Blog: Our year in review
In this blog, the first in our new programme of guest blogs from our staff team and experts by experience, Your Voice Counts Chief Executive David Woolley shares some of our recent news and reflects on the impact the Covid-19 pandemic has had on our organisation.
Our year in review
By David Woolley, Chief Executive, Your Voice Counts
Looking back to this time last year, we had just settled into our new office on West Street in Gateshead, putting us right in the heart of the community with the hope that this would make it easier for clients and colleagues to see us and give us a better space for hosting the drop-in sessions and face to face appointments which have always been a central part of how we build relationships and deliver our services.
Fast forward a few months and our new office became something of a distant memory for us all, as we were forced to start working remotely and find ways to navigate this new world in order to maintain our services that are depended upon by so many people in our region.
However, while the move to homeworking put on hold some of our plans around maximising our new office space I’m proud to say we didn’t come to a standstill and we’ve been able to push ahead with our aims for the organisation, and much of this is thanks to some changes we made earlier on in the 2019/2020 financial year that put us in a great position to respond to the challenges the pandemic brought our way.
Restructuring our Board and leadership team is just one of the ways we’ve developed Your Voice Counts and we were delighted to welcome Christina Gates as Co-Chair of our Board to work alongside our long-standing Co-Chair Lisa Kelly. Christina has a wealth of experience helping to guide and grow organisations to achieve their full potential and is determined to ensure that the people we support are at the centre of our leadership. To help with this, we created a new Board support role dedicated to exploring innovative ways of making our Board meetings accessible for people with learning disabilities and our other beneficiaries.

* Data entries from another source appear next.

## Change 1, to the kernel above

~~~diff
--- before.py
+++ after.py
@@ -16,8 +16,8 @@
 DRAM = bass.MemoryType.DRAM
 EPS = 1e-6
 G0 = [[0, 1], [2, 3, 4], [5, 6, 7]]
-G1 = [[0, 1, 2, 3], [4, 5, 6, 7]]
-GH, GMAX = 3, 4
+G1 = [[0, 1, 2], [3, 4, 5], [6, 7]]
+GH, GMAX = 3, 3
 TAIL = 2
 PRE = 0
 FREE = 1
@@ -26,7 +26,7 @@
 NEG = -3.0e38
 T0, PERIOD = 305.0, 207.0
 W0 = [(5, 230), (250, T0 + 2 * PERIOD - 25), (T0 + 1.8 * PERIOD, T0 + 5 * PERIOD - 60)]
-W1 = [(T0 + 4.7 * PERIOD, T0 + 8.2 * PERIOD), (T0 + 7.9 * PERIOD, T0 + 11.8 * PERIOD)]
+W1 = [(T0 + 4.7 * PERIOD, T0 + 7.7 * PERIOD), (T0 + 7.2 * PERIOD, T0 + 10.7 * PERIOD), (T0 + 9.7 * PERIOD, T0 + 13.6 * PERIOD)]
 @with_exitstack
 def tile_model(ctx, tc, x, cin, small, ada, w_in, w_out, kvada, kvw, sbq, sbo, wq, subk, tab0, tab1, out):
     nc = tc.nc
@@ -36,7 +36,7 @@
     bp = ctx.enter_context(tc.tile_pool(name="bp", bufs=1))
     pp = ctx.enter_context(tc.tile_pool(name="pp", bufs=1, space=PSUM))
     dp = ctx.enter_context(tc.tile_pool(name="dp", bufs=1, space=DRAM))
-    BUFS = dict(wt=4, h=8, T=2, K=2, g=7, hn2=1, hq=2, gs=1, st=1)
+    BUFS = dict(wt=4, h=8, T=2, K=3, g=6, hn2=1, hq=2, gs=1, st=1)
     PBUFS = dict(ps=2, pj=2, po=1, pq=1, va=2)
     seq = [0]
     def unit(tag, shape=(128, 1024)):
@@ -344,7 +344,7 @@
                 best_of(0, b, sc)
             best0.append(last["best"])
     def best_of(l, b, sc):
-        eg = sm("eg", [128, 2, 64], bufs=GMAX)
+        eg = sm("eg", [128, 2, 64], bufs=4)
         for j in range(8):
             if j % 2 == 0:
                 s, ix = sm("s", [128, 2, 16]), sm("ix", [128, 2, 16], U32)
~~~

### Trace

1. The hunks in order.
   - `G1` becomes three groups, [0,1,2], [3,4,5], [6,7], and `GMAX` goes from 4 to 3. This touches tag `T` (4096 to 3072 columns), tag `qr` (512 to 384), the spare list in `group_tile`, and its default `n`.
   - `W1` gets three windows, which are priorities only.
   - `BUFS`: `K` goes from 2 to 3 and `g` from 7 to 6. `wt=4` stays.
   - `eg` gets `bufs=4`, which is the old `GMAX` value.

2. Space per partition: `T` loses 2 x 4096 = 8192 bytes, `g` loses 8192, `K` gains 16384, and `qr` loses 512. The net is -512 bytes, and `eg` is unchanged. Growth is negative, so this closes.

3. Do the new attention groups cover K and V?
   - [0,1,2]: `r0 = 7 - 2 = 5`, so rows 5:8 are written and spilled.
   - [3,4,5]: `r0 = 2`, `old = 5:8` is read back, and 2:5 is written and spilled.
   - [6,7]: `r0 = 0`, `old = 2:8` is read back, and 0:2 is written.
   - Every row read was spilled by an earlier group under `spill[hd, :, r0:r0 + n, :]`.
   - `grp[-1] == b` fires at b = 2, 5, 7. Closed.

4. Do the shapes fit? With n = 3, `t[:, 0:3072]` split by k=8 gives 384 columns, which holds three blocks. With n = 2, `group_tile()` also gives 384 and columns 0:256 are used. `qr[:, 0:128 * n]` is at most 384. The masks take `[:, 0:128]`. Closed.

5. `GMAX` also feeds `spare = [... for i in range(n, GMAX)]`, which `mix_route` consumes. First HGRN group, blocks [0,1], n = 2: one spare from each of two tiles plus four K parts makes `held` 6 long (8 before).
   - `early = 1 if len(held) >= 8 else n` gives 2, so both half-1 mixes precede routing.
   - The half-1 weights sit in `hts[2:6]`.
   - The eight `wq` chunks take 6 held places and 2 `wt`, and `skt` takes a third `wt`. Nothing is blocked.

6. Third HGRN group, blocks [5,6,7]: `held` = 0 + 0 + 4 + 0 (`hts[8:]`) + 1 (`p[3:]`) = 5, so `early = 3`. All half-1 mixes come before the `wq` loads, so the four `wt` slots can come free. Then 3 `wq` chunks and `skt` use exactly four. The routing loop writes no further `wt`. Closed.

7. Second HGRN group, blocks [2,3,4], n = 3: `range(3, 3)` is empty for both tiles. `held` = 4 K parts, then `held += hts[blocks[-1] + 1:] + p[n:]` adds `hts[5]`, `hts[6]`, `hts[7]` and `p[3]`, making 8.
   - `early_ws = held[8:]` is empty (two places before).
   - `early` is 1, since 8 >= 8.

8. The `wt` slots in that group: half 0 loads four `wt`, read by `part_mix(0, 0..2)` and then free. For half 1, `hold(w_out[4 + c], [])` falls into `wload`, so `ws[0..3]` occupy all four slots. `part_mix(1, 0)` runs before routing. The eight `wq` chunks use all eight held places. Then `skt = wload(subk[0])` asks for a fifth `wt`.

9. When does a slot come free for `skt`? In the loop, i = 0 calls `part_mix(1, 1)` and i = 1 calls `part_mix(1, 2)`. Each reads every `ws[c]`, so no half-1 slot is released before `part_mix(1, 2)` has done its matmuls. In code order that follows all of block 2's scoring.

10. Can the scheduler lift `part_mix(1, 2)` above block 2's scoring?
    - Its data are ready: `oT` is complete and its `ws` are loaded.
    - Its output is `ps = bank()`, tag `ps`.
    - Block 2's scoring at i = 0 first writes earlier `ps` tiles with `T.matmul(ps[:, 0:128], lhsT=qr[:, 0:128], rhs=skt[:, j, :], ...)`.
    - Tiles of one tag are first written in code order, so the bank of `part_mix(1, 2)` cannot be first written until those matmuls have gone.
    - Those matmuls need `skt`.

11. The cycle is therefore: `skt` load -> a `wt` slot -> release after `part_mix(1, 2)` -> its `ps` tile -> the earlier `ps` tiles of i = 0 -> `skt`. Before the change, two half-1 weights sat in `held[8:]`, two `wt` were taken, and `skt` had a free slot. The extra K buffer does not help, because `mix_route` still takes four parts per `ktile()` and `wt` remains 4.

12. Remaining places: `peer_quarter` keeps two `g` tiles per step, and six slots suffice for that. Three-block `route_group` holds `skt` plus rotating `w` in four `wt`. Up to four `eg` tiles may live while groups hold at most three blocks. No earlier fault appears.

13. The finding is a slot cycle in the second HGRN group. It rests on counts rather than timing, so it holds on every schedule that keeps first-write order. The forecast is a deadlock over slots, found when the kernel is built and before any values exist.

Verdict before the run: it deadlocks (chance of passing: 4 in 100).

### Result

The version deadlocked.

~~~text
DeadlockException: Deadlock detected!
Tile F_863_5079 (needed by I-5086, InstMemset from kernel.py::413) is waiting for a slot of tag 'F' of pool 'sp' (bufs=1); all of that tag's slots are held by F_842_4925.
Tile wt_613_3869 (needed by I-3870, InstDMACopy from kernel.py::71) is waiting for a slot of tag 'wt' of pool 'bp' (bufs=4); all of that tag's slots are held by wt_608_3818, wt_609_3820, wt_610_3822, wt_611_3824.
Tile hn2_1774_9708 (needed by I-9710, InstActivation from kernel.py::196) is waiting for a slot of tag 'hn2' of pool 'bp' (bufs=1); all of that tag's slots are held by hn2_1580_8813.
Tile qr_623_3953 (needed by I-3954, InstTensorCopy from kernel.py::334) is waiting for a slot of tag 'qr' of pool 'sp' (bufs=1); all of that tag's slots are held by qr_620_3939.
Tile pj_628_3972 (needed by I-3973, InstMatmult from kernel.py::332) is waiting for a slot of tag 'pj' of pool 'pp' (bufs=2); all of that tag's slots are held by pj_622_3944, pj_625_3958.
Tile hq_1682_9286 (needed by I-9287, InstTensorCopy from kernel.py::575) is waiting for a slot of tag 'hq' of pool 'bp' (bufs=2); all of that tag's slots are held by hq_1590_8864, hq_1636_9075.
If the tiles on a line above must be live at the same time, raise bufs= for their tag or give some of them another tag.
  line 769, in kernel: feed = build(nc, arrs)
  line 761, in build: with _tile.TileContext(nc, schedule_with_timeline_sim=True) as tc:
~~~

Listening to the voices of lived experience and putting the people who use our services at the heart of our governance is a priority for us and undoubtedly helped us to ensure our Covid-19 response took into account the specific needs of our different customer groups. For example, our face to face work and the relationships we build with our clients who have learning disabilities or autism has always been one of our strengths but earlier on in the year we spent some time looking at the structure of our organisation and realised we wanted this work to be more joined up. To do this, we brought together our Help First and Group Work activity into one programme which we now call Communities and created a new role on our leadership team to drive this service forward. This groundwork proved to be invaluable when the pandemic began and the team was able to mobilise an entirely new offer to support our clients in line with lockdown restrictions at the time they needed us most.
Our close working relationships with our partners, funders and commissioners has also been key to our Covid response, enabling us to adapt and innovate and, while there’s no doubt there will be many more difficult times to come, I’m confident that the organisational changes we’ve made and the partnerships we have will stand us in good stead to meet any challenges head on. The support we provide is needed now more than ever before, but our fantastic teams have already demonstrated the difference they can make when our clients need their support and I couldn’t be prouder of them.